子供から大人まで世代を超えて口ずさめるような日本人の歌と言える歌がどこにもない。

それが日本人のこころが乾いてしまっているひとつの原因なのではないかと思っているのです。

こう五木寛之は語っています。「シクラメンのかほり」で有名な小椋佳の曲、「泣かせて」にはこんな詞もあります。

『泣かせて』 作詞・作曲:小椋佳

 あなたの言葉より

 今は安い流行歌のほうがまし

中学年時代からサザン、ハウンド・ドッグ、米米クラブから始まり、マイケル・ジャクソン、イーグルス、ドン・ヘンリー、マービン・ゲイへ。

しかし、不意に口をついて出てくるのは、小学生時代に聞いた歌謡曲だったりします。改めて「赤いスイトピー」は歌は素晴らしい曲だったんだなと思ったりするのです。

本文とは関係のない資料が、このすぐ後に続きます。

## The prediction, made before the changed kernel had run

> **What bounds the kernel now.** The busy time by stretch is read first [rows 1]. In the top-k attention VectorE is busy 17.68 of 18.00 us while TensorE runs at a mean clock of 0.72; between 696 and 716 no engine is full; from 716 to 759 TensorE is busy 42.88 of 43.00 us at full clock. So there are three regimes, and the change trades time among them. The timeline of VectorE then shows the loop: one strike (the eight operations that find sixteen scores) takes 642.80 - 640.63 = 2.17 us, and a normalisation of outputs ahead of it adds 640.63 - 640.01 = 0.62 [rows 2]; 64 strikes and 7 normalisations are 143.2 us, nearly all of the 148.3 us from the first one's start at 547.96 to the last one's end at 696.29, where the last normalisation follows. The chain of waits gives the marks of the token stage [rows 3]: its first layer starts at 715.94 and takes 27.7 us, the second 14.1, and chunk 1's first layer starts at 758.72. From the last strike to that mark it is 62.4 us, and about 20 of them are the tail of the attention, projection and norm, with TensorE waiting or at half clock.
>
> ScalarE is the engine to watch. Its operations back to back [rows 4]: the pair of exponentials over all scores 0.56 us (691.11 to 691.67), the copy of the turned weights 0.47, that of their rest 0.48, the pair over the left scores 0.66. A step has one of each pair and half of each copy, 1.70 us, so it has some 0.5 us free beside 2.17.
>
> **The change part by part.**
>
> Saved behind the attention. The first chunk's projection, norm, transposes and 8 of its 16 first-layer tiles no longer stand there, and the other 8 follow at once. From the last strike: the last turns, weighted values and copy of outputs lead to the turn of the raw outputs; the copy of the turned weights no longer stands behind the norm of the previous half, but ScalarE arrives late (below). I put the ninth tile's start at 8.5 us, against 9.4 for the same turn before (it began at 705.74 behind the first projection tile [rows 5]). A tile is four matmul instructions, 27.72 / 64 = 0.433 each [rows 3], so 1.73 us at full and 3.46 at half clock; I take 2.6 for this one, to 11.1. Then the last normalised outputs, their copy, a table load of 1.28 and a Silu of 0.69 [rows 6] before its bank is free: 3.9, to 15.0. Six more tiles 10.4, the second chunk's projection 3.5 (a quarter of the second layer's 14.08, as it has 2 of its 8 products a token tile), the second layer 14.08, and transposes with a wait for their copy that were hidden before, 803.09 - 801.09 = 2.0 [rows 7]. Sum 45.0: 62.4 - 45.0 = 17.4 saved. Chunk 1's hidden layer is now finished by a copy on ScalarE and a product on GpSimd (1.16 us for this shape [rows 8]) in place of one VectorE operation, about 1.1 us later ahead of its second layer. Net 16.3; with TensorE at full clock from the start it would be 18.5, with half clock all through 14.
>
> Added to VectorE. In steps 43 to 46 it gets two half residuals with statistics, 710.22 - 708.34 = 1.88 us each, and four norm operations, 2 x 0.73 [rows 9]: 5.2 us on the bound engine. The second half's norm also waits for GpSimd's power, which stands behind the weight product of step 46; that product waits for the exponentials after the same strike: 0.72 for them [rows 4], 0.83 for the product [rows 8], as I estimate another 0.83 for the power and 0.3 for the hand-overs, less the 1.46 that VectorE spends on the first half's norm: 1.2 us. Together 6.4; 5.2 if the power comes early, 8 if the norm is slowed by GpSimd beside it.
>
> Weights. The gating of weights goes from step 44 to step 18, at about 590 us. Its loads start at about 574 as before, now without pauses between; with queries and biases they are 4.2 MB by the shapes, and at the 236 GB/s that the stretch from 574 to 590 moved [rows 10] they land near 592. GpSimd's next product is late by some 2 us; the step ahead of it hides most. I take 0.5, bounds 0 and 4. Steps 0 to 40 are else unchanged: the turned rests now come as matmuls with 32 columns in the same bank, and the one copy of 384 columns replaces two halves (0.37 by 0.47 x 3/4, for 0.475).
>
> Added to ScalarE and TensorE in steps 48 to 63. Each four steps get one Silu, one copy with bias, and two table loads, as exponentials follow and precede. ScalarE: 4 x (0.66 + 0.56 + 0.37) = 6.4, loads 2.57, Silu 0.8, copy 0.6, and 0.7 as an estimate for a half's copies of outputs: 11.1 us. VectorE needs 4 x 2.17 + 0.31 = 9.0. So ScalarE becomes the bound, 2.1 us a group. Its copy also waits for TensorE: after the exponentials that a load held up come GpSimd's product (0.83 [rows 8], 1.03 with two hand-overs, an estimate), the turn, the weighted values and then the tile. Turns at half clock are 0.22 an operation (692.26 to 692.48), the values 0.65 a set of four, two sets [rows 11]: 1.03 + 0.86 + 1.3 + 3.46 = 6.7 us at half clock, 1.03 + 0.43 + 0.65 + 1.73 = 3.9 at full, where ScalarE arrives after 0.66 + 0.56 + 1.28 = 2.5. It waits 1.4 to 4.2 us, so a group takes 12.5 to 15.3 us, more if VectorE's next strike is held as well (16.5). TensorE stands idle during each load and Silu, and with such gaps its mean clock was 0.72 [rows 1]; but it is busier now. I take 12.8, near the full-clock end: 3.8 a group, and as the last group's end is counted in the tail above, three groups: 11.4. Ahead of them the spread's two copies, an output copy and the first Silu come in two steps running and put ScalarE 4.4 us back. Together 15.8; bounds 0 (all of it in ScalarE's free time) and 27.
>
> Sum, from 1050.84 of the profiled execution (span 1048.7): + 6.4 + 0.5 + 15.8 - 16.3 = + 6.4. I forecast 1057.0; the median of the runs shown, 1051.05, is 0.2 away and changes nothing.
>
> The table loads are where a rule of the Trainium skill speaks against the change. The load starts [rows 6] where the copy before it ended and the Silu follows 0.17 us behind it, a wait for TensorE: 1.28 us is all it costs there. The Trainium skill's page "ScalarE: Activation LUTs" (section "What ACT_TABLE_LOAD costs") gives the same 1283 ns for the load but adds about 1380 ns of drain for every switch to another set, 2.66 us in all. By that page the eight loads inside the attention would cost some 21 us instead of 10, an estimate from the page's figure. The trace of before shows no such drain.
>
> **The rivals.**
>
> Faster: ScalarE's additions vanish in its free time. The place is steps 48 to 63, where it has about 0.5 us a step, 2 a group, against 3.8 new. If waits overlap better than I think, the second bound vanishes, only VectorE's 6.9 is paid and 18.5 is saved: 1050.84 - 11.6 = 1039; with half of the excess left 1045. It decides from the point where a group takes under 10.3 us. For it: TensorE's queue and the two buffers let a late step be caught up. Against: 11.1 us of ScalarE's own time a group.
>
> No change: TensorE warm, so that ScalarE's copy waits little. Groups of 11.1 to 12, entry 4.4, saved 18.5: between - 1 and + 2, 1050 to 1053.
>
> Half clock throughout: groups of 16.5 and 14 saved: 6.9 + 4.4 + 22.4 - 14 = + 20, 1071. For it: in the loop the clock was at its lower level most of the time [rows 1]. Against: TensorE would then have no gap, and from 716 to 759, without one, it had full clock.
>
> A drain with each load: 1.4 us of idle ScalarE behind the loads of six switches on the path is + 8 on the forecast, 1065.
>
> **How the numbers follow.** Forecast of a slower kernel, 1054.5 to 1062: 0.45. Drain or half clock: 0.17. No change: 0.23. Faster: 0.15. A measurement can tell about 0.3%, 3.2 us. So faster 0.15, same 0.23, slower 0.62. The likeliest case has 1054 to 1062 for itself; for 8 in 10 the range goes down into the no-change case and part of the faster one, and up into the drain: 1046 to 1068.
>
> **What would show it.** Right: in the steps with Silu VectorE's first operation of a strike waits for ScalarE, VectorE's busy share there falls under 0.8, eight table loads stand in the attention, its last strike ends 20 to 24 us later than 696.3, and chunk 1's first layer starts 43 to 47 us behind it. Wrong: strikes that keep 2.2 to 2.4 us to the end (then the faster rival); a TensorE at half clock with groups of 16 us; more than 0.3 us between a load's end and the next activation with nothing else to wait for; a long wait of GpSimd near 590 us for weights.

「いい日旅立ち」をを聴きかえすと、情緒あふれる歌詞に、緩やかなメロディライン。これこそ皆が口ずさめる流行歌だと解ります。

1978年の発売で、当時私は8歳でした。山口百恵の魅力が解る歳ではありませんでしたが、これほど無色に近い、透明感のある歌い手は、なかなか居ないのだろうと感じます。

だからこそ、皆が自分自身を投影で来たのではないかと。

「三都物語」と共に、作詞・作曲は谷村新司。とても深夜ラジオ「ヤングタウン」で話していた姿からは想像できない上品さです。

決して馬鹿にしているのではないのですが、人の才能は、見た目、話し方だけでは解らないものです。

五木寛之はこの対談の中で「日本人皆が口ずさめるような曲をつくろうと、詞を書いているんです」とも語っています。この本の初版が平成17年なので、それは未だに達成出来ていないようです。

そんな歌がいつかは出来るのか。もう皆が愛する事の出来る歌など出来得ないのか。また、日本人の心は乾いているのか……氏の言葉がとても気になります。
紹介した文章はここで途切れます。